Moder na wylocie z Brighton
Wiele wskazuje na to, że Jakub Moder nie znajduje się w planach nowego szkoleniowca Brighton na sezon 2024/25. Reprezentant Polski prawdopodobnie już szuka sobie nowego pracodawcy. Mateusz Borek podczas programu “Tylko Sport” postanowił ocenić sytuację, w której znajduje się aktualnie 25-letni pomocnik. Współzałożyciel “Kanału Sportowego” zwraca uwagę między innymi na długą nieobecność piłkarza. Z perspektywy klubu oczekiwanie na powrót graczy po kontuzjach nie jest proste. Takie problemu również mogą negatywnie wpływać na postrzeganie Polaka.
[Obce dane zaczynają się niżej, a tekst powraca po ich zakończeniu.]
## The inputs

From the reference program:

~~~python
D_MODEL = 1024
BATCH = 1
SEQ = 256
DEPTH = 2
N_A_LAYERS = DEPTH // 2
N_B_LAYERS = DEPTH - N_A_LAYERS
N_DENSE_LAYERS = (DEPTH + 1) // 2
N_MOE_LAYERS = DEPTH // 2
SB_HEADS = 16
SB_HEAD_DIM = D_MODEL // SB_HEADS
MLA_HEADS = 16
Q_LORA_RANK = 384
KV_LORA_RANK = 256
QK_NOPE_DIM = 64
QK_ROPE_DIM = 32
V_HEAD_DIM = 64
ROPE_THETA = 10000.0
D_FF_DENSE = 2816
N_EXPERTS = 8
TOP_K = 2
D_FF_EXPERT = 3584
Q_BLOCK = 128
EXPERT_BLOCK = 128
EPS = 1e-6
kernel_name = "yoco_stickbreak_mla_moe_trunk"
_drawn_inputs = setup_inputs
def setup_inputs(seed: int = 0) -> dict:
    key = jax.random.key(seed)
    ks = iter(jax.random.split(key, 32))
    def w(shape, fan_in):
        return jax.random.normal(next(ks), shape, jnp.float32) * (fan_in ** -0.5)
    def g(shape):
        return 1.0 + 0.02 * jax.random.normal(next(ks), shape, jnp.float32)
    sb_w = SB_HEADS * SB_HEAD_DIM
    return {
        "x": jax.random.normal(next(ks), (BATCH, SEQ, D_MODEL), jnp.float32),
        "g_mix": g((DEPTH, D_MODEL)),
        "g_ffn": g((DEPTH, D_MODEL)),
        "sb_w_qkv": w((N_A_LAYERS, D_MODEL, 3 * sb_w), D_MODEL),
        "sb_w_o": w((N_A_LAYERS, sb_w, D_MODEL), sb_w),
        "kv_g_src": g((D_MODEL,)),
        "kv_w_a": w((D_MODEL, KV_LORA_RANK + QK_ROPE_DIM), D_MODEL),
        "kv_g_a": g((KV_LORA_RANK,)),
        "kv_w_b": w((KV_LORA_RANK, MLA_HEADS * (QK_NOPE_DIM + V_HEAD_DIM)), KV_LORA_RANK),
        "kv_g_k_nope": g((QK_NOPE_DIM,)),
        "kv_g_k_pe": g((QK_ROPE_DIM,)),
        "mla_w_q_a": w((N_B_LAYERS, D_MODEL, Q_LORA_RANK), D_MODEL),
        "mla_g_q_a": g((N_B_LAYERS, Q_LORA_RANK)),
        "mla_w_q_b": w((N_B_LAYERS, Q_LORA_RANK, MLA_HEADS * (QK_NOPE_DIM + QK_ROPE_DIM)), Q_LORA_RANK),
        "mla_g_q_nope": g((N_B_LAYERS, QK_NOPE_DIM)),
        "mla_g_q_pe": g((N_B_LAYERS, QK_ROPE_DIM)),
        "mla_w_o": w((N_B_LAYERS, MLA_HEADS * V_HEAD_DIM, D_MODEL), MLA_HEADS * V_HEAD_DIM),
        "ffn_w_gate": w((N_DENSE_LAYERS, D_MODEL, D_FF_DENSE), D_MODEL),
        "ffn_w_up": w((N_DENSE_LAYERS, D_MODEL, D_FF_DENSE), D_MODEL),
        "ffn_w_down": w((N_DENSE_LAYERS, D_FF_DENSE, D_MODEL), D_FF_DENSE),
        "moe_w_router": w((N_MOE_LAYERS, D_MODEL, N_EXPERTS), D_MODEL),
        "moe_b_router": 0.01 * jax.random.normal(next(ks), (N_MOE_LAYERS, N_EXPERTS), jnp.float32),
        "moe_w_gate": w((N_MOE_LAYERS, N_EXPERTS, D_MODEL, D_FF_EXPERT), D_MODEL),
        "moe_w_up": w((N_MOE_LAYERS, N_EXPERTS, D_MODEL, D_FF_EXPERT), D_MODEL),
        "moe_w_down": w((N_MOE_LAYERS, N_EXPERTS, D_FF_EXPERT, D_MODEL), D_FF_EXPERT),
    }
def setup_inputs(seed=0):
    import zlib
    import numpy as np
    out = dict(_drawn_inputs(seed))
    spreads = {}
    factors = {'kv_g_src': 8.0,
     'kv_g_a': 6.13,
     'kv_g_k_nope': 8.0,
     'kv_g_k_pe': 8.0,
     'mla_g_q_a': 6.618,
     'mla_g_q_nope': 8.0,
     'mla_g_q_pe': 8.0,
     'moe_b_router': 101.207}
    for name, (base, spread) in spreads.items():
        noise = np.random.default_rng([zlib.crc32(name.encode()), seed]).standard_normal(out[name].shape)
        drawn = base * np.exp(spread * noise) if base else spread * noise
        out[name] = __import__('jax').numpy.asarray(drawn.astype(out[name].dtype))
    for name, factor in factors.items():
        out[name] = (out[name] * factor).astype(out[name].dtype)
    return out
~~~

– Od lat jestem zapisany do fanklubu Modera i powtarzam to wielokrotnie. Czasami dostaje za to w głowę od kibiców nie tylko na czacie, ale także w mediach społecznościowych, natomiast tam nie ma sentymentów. Nikogo nie interesuje, co było pięć lat temu. Nikogo nie interesuje czekanie na piłkarza. Bardzo często głaszczemy zawodników, a nasza ocena jest bardzo życzeniowa, bo dwa razy fanie podał albo trzy razy zagrał w lukę. W Anglii jest inaczej. Tam jest wielu graczy na zawodowym kontrakcie i każdy walczy o skład od poniedziałku do piątku. Niestety, prawdopodobnie Moder w pewnych aspektach musi nie dojeżdżać. Skoro klub wydał na niego tyle pieniędzy, a do tego trzeba pamiętać, że to aktualny reprezentant kraju — podsumował wybitny komentator.